Establishing the context: The school and classroom setting, the task, and the trajectory of the inquiry by adults and children

The school is private and non-denominational, with a population that is ethnically, religiously and linguistically mixed. Most students come from English speaking, middle class backgrounds. Non-routine problem solving is central to the mathematics curriculum at all grade levels. The school and classroom learning site is one in which the children are expected to publicly express their thinking, and engage in mathematical practice characterized by conjecture, argument, and justification (Cobb, Wood, & Yackel, 1993, p. 98).Mathematics is studied for 45 minutes each day (and twice a week extended to 90 minutes), and extended investigations of non-routine problems take up the entire lesson three times a week. There are usually about 25 students enrolled in the class, but mathematics in done as a half class of 12 or 13. The students are grouped heterogeneously in groups of four or five. When working on a problem they first work in twos and threes, then come together in their groups to compare solutions, then report to the half-class. (Other episodes and interpretations involving some of the same children can be found in Zack, 1997, 1999.)

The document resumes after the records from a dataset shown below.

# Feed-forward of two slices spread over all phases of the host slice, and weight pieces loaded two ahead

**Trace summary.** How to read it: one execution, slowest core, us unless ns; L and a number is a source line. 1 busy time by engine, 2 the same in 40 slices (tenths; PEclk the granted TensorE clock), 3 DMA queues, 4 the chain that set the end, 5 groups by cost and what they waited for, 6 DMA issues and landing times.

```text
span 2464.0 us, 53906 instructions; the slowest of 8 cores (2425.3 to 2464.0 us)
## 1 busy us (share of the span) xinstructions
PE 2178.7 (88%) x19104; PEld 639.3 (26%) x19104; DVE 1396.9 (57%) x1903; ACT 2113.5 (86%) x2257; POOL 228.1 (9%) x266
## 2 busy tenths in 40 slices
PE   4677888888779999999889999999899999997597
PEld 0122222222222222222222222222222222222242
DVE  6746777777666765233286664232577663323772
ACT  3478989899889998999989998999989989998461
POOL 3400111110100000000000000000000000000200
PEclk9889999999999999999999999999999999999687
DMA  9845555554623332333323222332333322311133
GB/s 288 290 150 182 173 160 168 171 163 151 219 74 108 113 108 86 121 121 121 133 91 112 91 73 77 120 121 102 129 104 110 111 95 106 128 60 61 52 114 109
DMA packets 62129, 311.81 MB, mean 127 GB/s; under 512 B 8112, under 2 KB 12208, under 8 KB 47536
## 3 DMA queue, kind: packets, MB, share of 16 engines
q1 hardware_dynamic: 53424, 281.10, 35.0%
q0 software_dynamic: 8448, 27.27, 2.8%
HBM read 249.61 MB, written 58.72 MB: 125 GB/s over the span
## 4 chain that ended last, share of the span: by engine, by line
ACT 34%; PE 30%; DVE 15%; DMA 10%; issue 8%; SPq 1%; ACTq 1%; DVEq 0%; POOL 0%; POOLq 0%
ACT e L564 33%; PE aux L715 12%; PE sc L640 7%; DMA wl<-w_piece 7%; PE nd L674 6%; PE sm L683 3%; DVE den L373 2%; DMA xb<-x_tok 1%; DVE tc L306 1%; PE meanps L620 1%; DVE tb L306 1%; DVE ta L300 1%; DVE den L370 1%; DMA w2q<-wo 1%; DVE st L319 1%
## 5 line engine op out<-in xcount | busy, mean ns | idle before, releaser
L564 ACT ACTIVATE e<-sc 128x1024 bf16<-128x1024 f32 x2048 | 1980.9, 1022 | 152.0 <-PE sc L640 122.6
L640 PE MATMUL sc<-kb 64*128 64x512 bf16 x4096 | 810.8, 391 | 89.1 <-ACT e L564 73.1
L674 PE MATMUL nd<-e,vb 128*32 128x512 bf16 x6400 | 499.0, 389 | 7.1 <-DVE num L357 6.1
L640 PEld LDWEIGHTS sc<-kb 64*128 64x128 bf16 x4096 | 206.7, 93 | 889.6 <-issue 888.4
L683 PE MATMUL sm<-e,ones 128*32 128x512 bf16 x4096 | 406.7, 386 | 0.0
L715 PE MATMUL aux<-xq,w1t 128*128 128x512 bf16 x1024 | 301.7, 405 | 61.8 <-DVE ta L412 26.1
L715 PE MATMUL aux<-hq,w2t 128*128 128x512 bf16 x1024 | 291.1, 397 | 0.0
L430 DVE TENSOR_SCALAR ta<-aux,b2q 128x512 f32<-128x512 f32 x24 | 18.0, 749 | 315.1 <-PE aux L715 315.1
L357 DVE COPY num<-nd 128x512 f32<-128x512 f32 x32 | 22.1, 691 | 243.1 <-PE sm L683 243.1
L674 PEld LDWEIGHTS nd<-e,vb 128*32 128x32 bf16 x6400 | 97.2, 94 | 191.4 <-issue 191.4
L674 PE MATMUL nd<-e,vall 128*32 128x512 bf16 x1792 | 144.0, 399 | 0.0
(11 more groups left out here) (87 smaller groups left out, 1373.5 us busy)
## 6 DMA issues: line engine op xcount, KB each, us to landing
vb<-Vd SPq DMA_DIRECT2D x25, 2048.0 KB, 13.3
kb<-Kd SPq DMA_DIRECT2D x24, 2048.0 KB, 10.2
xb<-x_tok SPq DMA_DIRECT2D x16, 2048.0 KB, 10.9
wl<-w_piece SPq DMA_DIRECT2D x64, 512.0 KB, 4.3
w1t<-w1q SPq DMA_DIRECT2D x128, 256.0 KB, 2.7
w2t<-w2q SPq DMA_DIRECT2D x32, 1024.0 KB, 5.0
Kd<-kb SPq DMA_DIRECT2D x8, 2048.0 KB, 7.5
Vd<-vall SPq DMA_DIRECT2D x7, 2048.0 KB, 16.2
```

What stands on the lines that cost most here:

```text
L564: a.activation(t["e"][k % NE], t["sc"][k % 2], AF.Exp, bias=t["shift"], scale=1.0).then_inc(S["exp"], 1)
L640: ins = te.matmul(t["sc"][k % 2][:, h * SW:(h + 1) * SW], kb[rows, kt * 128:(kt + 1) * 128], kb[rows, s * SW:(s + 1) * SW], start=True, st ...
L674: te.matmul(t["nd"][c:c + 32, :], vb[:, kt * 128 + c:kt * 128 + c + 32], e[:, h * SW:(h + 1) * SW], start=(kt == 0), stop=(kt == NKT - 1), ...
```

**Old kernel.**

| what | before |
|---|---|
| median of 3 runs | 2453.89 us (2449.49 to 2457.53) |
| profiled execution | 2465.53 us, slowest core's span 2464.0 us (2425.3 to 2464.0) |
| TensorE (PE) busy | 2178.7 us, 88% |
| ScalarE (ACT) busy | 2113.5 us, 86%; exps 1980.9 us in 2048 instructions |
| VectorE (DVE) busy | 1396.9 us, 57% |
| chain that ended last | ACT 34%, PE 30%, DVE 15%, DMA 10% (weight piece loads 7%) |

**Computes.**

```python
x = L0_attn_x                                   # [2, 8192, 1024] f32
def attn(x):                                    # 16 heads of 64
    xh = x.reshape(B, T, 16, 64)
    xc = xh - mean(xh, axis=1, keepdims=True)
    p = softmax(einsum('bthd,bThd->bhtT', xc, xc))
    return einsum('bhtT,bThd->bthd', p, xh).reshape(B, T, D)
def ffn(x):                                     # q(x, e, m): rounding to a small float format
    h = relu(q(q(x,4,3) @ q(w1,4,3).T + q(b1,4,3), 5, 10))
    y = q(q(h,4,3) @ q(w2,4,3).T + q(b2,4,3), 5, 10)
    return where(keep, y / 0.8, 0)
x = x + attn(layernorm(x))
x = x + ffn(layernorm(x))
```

The students were videotaped throughout their group and half-class discussions. In addition, their written work in their “math logs” was photocopied, written responses to questions focussed on particular aspects of their activity were collected, and they were interviewed and videotaped reflecting on their past activity.
 

The trajectory of this inquiry: Vicki nudges the children, and the children in turn nudge her

One part of this investigation, that of the search for a visual proof, originated in the first CMESG meeting Vicki attended, in Halifax, in May 1996. In her working group Bill Higginson asked the participants to think of an idea they wanted to share, and she chose to speak about one of the 30-some non-routine problem-solving assignments she has assigned to her students -- namely a variant of the chessboard problem. However, she had never appreciated the richness inherent in that task until she heard the responses of CMESG members, among them, Bill Higginson, Harry White, and others. Due to the plenary address given by Celia Hoyles that year on proof, Vicki began thinking about young children and their notions of proof. Serendipity led her to select this task and present it at that CMESG working group session that year, but her study of this mathematical task and of questions about proving has since exploded into investigations into children's notions of proof (Zack, 1997), their use of everyday and mathematical language in their arguments about proving (Zack, 1999), and the linguistic coherence in the students' arguments (Zack, 1998).
 

The task

The task and its extensions, Vicki’s own questions and personal confusion, and the children's challenges and questions, led us (Vicki and David) and the children to push forward in our investigation in unanticipated but fruitful ways.Here (Fig. 1) was the task as Vicki presented it to the class in the first year (May, 1994):
 
Find all the squares in the figure on the left. Can you prove that you have found them all?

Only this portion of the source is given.